The 90s get flattened into a highlight reel. Pulp Fiction. The Silence of the Lambs. Titanic. The Matrix, technically. You've seen those. Everyone has.

But there was a whole other tier running underneath — smaller, weirder, sometimes brilliant. Films that got limited releases, confused marketing campaigns, or just bad timing. They didn't disappear because they were bad. Most of them disappeared because nobody was looking.

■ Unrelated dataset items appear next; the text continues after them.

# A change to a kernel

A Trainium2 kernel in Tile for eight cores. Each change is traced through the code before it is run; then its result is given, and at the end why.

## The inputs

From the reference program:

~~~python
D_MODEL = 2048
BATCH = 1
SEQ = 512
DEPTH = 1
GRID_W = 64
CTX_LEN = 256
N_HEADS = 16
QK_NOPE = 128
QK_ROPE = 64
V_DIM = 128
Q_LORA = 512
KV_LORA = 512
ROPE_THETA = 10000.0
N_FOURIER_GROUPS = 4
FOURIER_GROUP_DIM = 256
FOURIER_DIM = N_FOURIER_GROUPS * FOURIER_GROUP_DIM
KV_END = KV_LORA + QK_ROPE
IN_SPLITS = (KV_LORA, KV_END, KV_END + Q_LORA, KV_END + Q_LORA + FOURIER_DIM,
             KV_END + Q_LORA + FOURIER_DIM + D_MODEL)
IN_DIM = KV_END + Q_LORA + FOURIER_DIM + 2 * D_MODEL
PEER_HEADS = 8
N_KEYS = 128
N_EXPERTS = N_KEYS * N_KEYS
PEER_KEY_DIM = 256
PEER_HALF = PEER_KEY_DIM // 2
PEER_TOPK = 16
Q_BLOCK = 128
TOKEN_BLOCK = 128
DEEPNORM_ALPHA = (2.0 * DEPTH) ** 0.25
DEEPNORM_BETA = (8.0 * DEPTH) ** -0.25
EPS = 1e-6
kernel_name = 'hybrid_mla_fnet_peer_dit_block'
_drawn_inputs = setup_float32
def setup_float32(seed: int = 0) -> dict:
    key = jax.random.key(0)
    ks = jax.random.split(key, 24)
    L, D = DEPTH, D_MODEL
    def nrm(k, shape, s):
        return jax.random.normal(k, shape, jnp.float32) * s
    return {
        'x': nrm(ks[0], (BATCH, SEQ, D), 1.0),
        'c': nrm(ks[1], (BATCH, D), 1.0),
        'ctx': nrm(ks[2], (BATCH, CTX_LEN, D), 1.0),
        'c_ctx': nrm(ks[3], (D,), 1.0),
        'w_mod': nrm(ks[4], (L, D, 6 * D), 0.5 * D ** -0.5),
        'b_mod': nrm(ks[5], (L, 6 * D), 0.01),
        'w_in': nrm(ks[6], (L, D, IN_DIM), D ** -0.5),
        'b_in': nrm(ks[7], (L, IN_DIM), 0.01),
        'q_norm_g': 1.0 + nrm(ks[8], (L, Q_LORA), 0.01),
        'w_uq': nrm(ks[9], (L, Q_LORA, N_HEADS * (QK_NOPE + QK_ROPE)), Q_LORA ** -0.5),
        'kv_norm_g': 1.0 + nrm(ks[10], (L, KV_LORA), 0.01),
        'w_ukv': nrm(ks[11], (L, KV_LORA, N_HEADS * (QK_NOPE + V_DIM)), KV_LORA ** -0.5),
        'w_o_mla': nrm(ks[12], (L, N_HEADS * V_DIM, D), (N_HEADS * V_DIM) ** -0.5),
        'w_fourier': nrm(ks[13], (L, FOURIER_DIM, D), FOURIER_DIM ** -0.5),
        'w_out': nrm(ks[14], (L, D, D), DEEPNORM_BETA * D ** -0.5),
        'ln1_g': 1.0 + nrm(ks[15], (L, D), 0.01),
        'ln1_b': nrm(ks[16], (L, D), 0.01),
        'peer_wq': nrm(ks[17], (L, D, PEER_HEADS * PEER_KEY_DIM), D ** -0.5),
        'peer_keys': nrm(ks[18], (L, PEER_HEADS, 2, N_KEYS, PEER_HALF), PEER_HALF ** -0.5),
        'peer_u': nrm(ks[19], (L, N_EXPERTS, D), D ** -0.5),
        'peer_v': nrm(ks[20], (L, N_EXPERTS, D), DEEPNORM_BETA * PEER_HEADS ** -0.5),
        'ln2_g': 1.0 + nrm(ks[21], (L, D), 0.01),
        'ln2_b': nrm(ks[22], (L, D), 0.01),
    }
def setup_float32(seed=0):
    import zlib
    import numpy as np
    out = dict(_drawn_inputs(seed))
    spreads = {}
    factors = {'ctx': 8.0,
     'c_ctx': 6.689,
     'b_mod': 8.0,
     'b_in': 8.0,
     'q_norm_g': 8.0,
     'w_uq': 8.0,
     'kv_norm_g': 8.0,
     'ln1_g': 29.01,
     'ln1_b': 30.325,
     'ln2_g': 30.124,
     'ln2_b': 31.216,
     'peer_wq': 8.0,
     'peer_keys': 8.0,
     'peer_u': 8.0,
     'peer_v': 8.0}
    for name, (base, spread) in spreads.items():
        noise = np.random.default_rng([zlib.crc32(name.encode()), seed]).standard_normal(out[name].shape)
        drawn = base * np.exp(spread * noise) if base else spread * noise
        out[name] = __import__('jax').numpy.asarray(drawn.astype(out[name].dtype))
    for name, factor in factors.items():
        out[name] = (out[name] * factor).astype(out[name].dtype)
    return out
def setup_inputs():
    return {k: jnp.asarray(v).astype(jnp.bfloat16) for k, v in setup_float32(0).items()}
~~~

Here are nine of the best.

Quick Picks

  • The Limey (1999) — Tubi (free), rent on Prime Video / Apple TV+
  • Dark City (1998) — Tubi (free), Shudder
  • Lone Star (1996) — rent on Prime Video / Apple TV+ / Vudu
  • The Underneath (1995) — rent on Prime Video
  • Flirting with Disaster (1996) — rent on Prime Video / Apple TV+
  • Household Saints (1993) — rent on Prime Video / Vudu
  • The Opposite of Sex (1998) — rent on Prime Video / Apple TV+
  • A Simple Plan (1998) — rent on Prime Video / Apple TV+ / Vudu
  • Kolya (1996) — rent on Prime Video / Apple TV+
Terence Stamp in The Limey and a still from The Underneath

01

The Limey (1999)

Steven Soderbergh's revenge movie is one of the strangest things he ever made, which is saying something. Terence Stamp plays a just-released British ex-con who flies to Los Angeles to figure out how his daughter died. What follows is less a thriller than a mood — fractured editing, time jumping, long silences. Peter Fonda plays the villain with exactly the right amount of California detachment.

It barely made $3 million at the box office. It deserved better.

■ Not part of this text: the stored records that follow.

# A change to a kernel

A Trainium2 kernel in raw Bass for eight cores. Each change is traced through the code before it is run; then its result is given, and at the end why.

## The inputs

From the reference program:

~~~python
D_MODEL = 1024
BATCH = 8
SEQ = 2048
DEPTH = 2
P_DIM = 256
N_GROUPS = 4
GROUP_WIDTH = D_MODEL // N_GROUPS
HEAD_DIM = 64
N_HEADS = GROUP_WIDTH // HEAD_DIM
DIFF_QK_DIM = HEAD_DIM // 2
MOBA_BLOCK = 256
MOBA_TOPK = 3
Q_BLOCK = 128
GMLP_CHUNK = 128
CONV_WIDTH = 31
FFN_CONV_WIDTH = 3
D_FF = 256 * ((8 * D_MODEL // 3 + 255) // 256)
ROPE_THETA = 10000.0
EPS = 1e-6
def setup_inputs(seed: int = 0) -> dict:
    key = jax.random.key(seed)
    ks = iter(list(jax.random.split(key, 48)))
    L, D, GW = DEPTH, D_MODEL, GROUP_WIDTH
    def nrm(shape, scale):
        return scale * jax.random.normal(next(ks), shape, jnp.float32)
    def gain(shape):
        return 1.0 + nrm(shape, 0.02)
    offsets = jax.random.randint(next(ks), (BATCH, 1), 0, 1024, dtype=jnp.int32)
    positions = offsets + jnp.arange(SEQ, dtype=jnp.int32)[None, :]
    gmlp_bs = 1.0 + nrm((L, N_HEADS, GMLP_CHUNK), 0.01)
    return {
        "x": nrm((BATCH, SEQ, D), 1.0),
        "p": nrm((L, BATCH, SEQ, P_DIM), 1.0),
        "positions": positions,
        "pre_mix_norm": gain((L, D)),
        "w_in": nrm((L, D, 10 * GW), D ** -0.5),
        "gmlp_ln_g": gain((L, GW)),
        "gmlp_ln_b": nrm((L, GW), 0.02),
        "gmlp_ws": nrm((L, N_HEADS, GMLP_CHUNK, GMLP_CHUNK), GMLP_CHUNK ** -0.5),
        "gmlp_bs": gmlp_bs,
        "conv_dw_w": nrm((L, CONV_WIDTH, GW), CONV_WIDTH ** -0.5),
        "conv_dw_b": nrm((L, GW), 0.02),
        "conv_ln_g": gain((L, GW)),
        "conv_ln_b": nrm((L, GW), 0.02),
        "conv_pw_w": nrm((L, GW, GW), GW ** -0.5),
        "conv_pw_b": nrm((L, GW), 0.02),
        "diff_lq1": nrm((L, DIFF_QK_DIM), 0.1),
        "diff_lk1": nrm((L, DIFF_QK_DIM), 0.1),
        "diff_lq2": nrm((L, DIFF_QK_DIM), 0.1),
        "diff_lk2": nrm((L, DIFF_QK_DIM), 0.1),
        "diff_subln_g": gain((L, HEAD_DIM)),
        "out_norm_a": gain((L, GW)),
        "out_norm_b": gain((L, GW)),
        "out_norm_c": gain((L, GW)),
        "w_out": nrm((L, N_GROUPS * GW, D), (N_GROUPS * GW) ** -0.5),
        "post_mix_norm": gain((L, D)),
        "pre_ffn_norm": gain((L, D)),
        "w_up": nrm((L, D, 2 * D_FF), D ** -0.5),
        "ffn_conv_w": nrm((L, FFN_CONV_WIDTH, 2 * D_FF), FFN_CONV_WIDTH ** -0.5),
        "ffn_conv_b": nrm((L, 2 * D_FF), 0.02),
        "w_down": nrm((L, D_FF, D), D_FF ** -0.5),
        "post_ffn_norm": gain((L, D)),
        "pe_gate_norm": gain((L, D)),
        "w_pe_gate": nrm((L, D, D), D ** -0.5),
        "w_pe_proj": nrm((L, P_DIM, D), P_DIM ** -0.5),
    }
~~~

Where to watch: Tubi (free), available to rent on Prime Video and Apple TV+.

02

Dark City (1998)

If you watched The Matrix and thought "I want more of this but weirder and more noir," Dark City is what you were looking for. A man wakes up in a rain-soaked city with no memory and apparent telekinetic powers. The city itself is alive in a way that shouldn't be explained in a blurb.

Roger Ebert called it one of the best films of 1998. It grossed $14 million on a $27 million budget and was largely forgotten within months. The director's cut (available on disc and some streamers) is the version to watch.

Where to watch: Tubi (free), Shudder.

03

Lone Star (1996)

John Sayles wrote and directed this one, and it's the kind of film nobody makes anymore — a murder mystery that's also a portrait of a Texas border town across three generations. A sheriff (Chris Cooper, before he was famous) digs up old bones in the desert and discovers the past is messier than anyone wants to admit.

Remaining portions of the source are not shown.